The origin of these habitual-aspect forms in Irish English is not entirely clear but seems to point to Irish in contact with English. Dialectologist Joseph Wright in 1898 reported several examples of ‘to do be’ from Ireland and southern England. Hickey 2007 (PDF) summarises it as ‘convergence with English input in south, possibly with influence from Scots via Ulster; otherwise transfer of category from Irish’.*
Hickey 2005 (PDF) elaborates:
In syntax, there are many features which either have a single source in Irish or at least converged with English regional input to produce stable structures in later Irish English. To begin with, one must bear in mind that adult speakers learning a second language, especially in an unguided situation, search for equivalents to the grammatical categories they know from their native language. The less they know and use the second language, the more obvious this search is. A case in point would involve the habitual in Irish. […] There is no one-to-one formal or semantic correspondence to this in English, so what appears to have happened is that the Irish availed of the afunctional do of declarative sentence, which was still present in English at the time of renewed plantation in the early seventeenth century…
Lastly, Jeffrey L. Kallen 2012 (PDF) has some detail on usage, semantic differentiation and geographical distribution. He says the be form (what I’ve styled be’s) ‘is relatively invariant, almost always occurring as bes (sometimes spelled as be’s or bees) and never using regular morphology as in *I am.’ He presents the following illustrative set:
(10) a. Did you never read in the papers the way murdered men do bleed and drip? (Synge [1907] 1941: 129)
b. If I go in to meet a spark [‘electrician’], I do find a carpenter (Kallen 1989: 6)
c. He bes always joking (O’Neill 1947: 264)
d. She does be sitting there at nights watching Seven Days (Kallen 1989: 7)One unsettled question on generic/habitual verb forms concerns the differentiations which can be made within sets such as (10). Semantic differences can be suggested – as between the recurrence of discrete events seen in (10b) versus more extended states of affairs as in (10d) – but existing evidence does not give us a clear pattern.
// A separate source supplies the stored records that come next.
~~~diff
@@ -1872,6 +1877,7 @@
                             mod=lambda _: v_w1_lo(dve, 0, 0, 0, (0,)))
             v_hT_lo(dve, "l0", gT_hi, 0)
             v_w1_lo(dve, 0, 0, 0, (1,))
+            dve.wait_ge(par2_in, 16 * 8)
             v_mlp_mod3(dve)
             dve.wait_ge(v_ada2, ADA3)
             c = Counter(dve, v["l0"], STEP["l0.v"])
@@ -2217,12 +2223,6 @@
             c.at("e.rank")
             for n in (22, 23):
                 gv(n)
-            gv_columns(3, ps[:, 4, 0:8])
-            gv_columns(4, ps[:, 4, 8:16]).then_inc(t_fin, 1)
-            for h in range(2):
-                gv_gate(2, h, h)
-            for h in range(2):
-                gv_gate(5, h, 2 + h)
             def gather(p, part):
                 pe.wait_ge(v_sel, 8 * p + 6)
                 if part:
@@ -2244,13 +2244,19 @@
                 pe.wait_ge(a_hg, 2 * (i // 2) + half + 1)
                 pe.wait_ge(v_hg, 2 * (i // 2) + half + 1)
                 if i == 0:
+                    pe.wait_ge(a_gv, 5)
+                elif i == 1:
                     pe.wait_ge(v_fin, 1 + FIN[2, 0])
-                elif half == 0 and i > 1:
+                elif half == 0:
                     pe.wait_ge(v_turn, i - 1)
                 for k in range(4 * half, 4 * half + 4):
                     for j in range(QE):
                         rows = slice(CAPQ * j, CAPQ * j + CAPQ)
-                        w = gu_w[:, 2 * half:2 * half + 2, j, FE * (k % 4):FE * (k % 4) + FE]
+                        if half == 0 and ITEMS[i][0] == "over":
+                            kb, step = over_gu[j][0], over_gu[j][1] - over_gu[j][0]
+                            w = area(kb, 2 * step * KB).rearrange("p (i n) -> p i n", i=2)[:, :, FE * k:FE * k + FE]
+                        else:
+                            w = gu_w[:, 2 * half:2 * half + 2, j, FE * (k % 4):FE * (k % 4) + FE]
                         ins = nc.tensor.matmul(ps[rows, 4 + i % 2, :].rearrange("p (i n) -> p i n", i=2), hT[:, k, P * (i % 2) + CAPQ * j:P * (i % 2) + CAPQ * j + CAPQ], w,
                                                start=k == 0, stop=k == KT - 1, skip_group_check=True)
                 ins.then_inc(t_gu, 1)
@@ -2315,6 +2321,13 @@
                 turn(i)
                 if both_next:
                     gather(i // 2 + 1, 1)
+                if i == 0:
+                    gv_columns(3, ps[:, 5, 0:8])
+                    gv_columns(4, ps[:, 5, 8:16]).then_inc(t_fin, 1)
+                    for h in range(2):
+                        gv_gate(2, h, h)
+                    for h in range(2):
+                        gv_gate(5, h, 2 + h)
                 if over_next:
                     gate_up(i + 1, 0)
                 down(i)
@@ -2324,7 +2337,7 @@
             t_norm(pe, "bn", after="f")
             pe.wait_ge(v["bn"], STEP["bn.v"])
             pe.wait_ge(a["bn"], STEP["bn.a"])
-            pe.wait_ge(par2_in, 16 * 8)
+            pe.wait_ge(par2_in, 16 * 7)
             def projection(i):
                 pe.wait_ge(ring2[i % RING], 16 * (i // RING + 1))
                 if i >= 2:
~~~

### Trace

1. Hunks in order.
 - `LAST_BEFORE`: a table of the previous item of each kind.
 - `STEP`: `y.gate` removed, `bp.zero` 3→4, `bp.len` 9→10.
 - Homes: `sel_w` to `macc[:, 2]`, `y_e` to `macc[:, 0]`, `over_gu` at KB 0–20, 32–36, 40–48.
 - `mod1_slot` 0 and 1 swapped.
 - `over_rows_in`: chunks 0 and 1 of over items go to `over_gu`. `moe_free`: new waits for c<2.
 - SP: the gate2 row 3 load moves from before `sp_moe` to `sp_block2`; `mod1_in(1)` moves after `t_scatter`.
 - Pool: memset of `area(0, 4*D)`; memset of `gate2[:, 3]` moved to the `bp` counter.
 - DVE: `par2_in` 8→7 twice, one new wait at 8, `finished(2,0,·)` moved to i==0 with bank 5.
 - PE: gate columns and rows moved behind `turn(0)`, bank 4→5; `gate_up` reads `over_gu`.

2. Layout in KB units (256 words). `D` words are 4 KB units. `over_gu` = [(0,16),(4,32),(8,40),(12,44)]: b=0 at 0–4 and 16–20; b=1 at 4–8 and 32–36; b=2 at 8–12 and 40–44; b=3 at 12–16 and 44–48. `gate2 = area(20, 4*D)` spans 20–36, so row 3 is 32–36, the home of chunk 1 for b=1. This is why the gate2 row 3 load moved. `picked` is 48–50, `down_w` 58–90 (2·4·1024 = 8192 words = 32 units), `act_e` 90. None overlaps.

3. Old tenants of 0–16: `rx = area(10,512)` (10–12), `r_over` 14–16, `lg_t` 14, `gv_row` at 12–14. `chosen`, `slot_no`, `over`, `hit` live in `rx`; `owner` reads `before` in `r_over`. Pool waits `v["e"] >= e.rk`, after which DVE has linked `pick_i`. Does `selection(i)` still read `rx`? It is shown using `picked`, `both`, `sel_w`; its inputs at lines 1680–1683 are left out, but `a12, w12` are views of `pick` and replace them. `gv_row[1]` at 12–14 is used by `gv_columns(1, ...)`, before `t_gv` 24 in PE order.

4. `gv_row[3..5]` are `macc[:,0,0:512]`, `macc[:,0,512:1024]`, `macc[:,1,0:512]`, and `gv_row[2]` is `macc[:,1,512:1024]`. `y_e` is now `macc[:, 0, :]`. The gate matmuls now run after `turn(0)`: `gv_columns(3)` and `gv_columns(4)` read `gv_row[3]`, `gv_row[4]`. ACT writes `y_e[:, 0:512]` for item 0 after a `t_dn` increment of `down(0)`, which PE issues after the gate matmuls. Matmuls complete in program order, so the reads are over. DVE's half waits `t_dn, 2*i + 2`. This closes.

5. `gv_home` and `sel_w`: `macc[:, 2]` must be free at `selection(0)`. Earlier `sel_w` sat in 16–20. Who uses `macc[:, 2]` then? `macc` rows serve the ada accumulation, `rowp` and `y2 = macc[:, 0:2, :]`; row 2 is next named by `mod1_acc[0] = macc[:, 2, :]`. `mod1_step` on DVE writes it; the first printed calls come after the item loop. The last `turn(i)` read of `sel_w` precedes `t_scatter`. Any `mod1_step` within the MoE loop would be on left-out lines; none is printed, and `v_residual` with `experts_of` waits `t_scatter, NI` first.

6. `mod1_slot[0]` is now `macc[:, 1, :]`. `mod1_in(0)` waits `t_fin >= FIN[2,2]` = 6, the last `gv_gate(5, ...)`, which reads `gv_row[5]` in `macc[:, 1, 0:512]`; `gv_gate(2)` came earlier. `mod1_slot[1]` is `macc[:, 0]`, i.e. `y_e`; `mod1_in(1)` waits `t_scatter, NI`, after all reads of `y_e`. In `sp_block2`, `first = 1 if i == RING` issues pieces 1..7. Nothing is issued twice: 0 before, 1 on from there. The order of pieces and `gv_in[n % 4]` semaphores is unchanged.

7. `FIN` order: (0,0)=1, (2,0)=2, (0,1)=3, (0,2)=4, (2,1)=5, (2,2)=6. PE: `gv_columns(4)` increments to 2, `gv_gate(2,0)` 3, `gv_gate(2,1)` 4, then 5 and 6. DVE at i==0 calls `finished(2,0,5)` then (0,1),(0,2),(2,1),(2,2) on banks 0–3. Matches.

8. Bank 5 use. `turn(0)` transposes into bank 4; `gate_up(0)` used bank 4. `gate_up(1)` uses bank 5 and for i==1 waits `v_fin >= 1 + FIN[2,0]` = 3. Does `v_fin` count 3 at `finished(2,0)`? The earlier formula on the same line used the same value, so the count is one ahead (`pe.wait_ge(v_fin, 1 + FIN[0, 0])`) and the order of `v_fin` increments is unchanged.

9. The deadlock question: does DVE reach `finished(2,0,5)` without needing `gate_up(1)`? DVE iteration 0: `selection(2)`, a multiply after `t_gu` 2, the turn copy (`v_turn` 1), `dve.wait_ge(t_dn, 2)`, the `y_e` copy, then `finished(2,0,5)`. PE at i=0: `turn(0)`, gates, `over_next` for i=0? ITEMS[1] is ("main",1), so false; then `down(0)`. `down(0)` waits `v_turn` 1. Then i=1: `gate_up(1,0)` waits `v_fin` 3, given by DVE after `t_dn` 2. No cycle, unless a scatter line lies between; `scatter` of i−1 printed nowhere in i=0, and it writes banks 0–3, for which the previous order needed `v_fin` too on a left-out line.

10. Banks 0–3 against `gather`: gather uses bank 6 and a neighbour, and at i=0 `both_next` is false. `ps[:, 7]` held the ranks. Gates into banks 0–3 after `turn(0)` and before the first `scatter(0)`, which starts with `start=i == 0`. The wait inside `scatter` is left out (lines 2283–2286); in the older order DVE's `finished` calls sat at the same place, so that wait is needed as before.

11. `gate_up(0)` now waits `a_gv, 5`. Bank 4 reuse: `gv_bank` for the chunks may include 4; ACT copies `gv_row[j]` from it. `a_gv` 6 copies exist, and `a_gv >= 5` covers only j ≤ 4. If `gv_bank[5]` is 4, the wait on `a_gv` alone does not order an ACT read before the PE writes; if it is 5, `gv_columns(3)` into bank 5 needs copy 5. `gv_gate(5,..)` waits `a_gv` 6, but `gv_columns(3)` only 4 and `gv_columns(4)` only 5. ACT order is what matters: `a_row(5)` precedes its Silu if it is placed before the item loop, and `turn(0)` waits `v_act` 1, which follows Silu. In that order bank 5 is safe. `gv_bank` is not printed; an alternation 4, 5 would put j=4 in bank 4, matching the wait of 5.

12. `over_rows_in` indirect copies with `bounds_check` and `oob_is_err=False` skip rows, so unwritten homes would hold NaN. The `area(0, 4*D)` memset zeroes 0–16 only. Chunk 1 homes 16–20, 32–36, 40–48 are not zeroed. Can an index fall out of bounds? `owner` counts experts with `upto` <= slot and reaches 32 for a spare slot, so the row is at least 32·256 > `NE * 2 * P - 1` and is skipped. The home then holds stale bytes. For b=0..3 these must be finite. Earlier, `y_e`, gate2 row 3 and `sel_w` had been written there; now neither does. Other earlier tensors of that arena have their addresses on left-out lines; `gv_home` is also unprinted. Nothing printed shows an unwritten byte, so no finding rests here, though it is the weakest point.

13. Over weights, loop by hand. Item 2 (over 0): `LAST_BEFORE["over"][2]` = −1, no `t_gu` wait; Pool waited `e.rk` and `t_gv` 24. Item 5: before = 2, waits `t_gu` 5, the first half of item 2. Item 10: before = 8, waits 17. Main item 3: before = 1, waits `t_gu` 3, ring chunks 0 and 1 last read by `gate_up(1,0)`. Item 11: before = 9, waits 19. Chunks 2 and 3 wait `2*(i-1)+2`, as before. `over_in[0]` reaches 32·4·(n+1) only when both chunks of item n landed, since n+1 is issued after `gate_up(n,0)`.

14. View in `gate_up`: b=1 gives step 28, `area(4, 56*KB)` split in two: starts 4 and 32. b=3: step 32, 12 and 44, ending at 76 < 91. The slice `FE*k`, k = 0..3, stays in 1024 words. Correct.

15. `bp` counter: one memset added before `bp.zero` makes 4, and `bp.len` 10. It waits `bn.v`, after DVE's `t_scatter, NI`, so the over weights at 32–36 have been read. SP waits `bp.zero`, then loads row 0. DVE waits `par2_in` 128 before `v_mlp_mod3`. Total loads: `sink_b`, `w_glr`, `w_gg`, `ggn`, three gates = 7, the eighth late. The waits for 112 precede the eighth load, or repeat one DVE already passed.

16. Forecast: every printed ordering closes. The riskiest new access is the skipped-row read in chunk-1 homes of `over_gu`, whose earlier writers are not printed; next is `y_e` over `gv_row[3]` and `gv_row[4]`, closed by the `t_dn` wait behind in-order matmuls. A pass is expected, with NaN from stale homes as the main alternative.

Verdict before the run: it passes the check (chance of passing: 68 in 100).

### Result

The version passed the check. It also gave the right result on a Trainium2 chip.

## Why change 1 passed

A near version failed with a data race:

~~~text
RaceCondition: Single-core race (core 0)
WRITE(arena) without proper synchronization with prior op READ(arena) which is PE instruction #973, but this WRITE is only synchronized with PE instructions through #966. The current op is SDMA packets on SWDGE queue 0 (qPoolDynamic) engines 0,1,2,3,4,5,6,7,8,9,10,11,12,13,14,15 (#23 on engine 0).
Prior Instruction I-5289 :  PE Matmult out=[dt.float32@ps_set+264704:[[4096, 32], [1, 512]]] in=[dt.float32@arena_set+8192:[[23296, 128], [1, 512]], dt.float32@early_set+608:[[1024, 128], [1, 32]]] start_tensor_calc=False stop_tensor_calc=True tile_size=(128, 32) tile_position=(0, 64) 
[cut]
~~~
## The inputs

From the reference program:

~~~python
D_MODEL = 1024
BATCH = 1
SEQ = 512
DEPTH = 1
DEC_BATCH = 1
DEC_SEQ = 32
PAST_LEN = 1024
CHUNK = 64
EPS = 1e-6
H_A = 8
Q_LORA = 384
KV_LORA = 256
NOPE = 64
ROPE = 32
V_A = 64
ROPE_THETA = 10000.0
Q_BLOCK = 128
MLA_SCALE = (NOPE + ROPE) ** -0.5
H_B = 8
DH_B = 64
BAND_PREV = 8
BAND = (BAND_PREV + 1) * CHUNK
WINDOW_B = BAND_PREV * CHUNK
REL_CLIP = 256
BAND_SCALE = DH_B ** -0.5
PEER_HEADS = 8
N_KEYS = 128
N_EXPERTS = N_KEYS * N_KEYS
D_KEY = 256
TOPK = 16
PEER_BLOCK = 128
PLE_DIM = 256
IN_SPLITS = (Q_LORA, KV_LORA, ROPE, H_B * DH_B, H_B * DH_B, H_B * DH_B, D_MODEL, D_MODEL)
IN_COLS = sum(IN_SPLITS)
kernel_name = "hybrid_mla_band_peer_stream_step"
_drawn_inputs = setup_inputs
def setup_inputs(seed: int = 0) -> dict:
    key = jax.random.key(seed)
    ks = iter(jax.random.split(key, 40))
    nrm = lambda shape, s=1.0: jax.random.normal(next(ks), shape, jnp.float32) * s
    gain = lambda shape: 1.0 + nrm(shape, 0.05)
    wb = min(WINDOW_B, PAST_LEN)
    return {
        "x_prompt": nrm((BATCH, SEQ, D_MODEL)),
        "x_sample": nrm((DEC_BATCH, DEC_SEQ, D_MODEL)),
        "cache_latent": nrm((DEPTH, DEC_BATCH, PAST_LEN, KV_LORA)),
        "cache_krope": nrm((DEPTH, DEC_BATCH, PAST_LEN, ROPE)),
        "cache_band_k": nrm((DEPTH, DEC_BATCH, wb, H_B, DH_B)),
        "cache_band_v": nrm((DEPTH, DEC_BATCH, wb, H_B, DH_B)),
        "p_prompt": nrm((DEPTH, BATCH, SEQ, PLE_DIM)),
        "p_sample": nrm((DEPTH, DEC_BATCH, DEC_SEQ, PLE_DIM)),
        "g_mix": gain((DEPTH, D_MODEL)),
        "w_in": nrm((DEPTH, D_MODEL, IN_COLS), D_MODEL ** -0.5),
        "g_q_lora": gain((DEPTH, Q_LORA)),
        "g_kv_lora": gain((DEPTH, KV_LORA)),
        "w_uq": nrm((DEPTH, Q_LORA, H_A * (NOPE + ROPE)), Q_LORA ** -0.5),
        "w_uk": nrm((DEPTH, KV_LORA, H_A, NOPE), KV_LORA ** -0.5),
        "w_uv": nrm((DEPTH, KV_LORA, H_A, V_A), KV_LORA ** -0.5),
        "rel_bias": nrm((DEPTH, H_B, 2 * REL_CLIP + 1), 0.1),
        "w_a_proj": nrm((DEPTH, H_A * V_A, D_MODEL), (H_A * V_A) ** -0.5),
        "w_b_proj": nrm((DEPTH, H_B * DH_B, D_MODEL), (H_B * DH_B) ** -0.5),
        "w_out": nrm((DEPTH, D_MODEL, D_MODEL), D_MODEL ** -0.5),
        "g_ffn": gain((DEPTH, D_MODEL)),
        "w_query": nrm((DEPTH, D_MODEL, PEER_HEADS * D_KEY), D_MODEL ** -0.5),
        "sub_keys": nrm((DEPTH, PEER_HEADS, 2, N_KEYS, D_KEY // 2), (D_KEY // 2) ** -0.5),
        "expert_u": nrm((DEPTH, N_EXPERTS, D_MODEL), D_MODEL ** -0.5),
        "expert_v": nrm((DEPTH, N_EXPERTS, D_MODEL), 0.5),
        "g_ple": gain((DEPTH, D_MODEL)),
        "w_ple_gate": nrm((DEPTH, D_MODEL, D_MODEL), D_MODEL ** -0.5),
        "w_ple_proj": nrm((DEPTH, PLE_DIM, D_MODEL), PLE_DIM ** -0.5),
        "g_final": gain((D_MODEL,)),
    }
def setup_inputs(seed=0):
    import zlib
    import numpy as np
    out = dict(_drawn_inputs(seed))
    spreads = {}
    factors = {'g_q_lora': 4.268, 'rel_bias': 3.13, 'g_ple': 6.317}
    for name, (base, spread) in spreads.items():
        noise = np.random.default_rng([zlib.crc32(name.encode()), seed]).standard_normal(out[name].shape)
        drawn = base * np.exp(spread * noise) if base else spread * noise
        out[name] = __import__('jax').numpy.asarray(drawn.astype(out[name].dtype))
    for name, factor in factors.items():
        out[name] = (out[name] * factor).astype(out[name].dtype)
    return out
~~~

Kallen says that despite intimations that be forms are ‘more specifically associated with the Ulster dialect area’, it is attested in southern Irish counties including Dublin and neighbouring Meath in the east, Galway and Roscommon in the west, and Wexford in the southeast (albeit recessive). So the two forms’ relative geographical distribution is not as clear-cut as some sources say.
Moylan suggests that the usage is on the way out. I hope not.
*
* It’s also worth noting the parallels with African-American Vernacular English; see for example Collins 2006 and Rickford 1999. AAVE do she be equates, I think, to HibE does she be. Both offer be’s/bees. Do be is definitely not available in standard English: Pollock 1989 (PDF), discussing so-called ‘do support’, explicitly contrasts John is not happy with *John does not be happy – but the Asterisk of Incorrectness would not apply in Ireland.